The last part was all Boone would need to love Lottie like a sister.

But the rest of it didn’t hurt.

However, in that moment, she was giving Boone a look he couldn’t decipher, except for the fact it was pissed.

He stopped on Ryn’s stoop and she didn’t delay in giving it to him.

“Fix this,” she snapped, whirled, looked up to her man, and semi-repeated, “Fix it.”

She then rounded Mo and stormed into the house.

Right.

Lottie had lived through the Rock Chick stuff too, and one of the Rock Chicks was her sister. The one, if Boone wasn’t wrong, who fought off an attack at Smithie’s with a tray.

Once the door slammed inside, Boone looked to Mo.

“Hawk called. Briefed me. I briefed Lottie,” Mo told him.

Boone felt his skin chill.

“Does Ryn know?”

Mo shook his head.

It wasn’t that he was the one who wanted to give her the news.

It was that he wanted to be close when she got it.

He was a little surprised, considering Lottie’s greeting, at the mood he walked into when he hit Ryn’s living room.

Evie was there now as well. They were all drinking iced tea, or a tea with the words “Long Island” in front of it, and Pepper was on her feet, bent toward Hattie, brushing something on Hattie’s lips saying, “I swear to God, it plumps them.

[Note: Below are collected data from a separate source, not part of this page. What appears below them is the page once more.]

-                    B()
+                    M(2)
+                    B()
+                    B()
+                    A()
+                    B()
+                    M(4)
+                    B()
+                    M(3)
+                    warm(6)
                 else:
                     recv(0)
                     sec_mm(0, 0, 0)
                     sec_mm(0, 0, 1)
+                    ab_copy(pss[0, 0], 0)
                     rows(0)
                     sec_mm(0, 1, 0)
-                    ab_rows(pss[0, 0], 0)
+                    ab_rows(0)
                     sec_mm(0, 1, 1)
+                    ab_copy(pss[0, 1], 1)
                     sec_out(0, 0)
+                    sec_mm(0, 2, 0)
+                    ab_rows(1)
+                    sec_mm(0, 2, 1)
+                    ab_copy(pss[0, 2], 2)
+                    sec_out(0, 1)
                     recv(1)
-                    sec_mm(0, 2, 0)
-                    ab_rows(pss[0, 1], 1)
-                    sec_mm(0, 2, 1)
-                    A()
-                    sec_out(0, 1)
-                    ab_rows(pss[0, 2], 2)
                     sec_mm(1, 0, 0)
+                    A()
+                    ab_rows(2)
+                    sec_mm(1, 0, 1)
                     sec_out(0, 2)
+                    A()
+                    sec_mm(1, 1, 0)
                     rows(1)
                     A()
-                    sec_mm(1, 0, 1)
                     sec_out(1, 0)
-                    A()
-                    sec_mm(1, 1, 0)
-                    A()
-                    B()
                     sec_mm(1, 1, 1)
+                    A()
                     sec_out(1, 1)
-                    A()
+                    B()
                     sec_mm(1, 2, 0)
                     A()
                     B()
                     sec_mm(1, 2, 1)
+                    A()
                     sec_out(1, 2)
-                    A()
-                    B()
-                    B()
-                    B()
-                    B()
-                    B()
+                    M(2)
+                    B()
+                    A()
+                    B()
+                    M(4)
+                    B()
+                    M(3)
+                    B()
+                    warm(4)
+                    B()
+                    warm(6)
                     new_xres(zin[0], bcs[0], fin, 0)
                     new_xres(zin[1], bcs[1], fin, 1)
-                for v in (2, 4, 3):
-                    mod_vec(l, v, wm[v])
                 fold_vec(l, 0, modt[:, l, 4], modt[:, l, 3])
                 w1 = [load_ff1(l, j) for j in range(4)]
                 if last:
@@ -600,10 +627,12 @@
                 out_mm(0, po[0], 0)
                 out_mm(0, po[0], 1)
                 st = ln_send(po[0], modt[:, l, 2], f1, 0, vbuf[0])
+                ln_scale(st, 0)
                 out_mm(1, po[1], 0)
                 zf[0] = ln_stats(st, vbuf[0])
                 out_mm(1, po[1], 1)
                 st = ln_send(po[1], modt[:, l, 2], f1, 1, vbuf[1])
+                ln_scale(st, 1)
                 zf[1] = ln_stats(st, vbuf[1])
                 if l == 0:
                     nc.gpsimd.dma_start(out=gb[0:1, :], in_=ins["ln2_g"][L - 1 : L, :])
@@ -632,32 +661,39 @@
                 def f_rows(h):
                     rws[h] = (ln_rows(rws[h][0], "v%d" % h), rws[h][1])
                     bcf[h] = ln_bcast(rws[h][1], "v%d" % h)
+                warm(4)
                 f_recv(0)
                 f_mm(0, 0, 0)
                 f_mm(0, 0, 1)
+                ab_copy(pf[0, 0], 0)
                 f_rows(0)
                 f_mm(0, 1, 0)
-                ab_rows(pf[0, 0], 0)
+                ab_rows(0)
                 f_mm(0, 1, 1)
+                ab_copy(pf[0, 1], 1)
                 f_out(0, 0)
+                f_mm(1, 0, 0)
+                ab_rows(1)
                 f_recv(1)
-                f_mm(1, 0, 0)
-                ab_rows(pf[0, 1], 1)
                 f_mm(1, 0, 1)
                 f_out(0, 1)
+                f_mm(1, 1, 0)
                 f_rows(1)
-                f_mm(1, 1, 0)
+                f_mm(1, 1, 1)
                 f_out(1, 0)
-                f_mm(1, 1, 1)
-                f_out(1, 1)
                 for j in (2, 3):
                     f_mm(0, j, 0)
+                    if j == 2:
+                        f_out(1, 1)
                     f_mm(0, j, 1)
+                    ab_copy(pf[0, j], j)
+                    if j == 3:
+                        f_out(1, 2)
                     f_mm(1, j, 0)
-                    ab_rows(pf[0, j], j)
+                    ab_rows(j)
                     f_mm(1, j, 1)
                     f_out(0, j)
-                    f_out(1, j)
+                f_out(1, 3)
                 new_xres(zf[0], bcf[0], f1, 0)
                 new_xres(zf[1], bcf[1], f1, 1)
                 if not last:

Like you got injections. It’s insane.”

They were fucking around with makeup.

A man shot dead not fifty feet from there, and they were fucking around with makeup.

He had to admit, that said more about all of them than any recommendation from Lottie that they were the shit and her boys had to get in there.

Ryn turned to him when he showed through the door and immediately shot him a huge-ass smile.

Christ, she was pretty.

Never prettier than when she was smiling…or laughing. And he’d now seen her come, so that was something.